[Start of section]

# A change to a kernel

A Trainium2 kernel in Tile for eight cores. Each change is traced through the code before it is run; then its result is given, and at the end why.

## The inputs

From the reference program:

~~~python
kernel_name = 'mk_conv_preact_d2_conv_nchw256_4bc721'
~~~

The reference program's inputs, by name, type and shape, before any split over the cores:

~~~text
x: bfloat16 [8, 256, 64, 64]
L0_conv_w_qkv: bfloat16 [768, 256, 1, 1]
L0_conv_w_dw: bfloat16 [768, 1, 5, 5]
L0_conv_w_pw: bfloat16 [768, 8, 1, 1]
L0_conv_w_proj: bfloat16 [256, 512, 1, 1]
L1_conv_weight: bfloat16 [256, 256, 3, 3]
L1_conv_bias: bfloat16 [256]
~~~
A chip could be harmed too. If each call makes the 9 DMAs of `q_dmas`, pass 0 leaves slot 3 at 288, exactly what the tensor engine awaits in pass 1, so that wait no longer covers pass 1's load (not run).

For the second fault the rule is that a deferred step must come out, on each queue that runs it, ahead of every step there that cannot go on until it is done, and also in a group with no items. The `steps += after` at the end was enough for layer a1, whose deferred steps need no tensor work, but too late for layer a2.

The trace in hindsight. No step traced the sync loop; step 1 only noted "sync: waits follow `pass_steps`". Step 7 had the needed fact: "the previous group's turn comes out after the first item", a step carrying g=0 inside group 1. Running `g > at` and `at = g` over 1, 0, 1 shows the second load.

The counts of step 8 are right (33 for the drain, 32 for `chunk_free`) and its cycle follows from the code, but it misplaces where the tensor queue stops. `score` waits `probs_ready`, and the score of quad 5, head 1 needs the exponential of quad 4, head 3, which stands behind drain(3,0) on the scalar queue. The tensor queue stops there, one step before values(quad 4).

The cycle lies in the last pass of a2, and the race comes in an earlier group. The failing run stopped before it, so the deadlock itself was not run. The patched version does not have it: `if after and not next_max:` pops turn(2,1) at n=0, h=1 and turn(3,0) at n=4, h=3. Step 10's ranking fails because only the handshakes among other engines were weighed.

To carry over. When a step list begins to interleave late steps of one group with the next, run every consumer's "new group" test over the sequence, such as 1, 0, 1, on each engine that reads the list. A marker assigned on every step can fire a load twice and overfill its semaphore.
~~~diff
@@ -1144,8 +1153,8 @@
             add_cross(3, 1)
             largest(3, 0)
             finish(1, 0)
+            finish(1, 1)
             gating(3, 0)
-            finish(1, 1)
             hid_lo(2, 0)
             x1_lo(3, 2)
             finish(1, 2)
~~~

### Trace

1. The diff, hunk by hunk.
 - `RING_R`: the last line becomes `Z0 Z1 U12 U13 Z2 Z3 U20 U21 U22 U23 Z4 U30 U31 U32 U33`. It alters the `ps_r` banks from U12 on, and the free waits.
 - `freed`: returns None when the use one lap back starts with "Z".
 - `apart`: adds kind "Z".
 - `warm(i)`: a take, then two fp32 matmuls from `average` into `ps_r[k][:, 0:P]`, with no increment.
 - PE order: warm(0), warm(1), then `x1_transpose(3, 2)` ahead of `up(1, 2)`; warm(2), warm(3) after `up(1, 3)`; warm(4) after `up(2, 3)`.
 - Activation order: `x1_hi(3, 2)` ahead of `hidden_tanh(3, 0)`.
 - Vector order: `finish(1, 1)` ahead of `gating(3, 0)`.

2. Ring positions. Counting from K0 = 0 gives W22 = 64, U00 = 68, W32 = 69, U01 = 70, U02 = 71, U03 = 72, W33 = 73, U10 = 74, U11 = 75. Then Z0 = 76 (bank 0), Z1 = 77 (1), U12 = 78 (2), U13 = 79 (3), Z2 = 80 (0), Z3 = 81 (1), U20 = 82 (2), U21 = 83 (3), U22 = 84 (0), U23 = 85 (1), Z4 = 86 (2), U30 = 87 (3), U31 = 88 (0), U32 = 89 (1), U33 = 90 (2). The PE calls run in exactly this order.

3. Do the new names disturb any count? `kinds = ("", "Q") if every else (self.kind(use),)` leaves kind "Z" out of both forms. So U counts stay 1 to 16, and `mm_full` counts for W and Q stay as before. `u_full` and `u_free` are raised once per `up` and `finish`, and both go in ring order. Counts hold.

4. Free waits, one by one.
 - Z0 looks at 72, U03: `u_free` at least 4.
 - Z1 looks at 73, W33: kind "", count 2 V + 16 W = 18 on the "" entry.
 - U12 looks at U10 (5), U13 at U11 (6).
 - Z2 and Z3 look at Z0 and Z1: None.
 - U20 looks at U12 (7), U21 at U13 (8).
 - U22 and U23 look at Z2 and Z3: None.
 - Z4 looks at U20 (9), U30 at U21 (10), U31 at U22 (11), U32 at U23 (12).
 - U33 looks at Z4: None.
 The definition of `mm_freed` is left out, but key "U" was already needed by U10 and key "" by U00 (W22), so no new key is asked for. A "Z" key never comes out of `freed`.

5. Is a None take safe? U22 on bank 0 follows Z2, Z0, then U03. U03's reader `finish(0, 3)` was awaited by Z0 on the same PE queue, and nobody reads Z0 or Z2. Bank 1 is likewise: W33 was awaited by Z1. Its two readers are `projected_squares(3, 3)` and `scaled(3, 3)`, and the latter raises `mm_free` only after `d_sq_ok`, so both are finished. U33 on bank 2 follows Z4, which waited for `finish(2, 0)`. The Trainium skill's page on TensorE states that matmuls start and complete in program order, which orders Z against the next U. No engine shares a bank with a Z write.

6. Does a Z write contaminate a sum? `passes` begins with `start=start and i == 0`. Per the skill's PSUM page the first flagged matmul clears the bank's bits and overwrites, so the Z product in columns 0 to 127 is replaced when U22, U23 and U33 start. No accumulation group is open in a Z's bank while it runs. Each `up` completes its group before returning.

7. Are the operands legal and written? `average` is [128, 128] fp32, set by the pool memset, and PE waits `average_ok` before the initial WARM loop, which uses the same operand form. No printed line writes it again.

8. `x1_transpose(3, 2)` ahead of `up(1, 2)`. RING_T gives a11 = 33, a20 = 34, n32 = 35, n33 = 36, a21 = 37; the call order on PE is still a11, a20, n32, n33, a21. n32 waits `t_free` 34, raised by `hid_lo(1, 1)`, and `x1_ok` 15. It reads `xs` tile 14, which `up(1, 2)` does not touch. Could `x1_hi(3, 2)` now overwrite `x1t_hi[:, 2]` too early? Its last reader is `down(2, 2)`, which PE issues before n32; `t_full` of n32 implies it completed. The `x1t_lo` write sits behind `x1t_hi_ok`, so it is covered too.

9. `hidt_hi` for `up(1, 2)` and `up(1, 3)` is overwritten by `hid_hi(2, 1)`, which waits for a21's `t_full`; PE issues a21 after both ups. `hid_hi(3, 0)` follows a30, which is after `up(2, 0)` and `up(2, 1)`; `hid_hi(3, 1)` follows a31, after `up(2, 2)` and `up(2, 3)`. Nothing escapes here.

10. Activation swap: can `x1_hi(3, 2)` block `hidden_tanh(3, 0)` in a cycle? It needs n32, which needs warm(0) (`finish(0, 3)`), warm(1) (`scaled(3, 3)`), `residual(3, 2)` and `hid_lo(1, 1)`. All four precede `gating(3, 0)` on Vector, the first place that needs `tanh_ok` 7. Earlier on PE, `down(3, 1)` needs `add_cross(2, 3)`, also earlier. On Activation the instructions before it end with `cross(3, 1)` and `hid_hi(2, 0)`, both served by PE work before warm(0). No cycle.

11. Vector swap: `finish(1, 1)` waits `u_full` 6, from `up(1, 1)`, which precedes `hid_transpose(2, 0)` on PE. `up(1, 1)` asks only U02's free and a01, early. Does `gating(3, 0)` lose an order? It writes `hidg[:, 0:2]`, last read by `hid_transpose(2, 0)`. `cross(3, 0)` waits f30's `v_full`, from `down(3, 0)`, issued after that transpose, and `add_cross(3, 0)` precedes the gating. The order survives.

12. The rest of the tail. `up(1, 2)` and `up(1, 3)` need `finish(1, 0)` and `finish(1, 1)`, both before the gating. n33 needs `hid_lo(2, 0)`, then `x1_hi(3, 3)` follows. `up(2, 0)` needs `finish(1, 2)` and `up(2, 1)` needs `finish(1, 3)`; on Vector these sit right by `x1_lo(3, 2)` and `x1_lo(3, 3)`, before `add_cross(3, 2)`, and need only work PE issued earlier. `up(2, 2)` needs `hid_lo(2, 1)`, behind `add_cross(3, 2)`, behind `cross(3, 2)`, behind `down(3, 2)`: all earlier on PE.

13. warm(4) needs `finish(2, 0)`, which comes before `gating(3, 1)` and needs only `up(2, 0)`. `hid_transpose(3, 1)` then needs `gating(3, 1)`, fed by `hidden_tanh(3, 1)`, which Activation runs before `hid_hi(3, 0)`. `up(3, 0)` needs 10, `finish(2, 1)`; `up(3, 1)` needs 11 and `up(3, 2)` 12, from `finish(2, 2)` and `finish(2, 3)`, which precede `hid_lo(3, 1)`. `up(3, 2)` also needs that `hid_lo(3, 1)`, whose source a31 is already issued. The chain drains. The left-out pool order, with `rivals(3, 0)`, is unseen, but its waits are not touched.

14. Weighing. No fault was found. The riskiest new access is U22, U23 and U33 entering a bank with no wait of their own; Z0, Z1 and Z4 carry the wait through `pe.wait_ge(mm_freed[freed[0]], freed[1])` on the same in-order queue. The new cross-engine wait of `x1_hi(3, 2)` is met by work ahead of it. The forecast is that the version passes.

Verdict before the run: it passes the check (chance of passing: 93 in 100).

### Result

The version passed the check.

[End of section]

__WHAT TO WORK ON__. Copy, exactly and only, the lines above that begin with the one containing "- U20 looks at U12 (7), U21 at U13 (8)." and finish with the one containing "The definition of".

__EXPECTED OUTPUT__.
 - U20 looks at U12 (7), U21 at U13 (8).
 - U22 and U23 look at Z2 and Z3: None.
 - Z4 looks at U20 (9), U30 at U21 (10), U31 at U22 (11), U32 at U23 (12).
 - U33 looks at Z4: None.
 The definition of `mm_freed` is left out, but key "U" was already needed by U10 and key "" by U00 (W22), so no new key is asked for. A "Z" key never comes out of `freed`.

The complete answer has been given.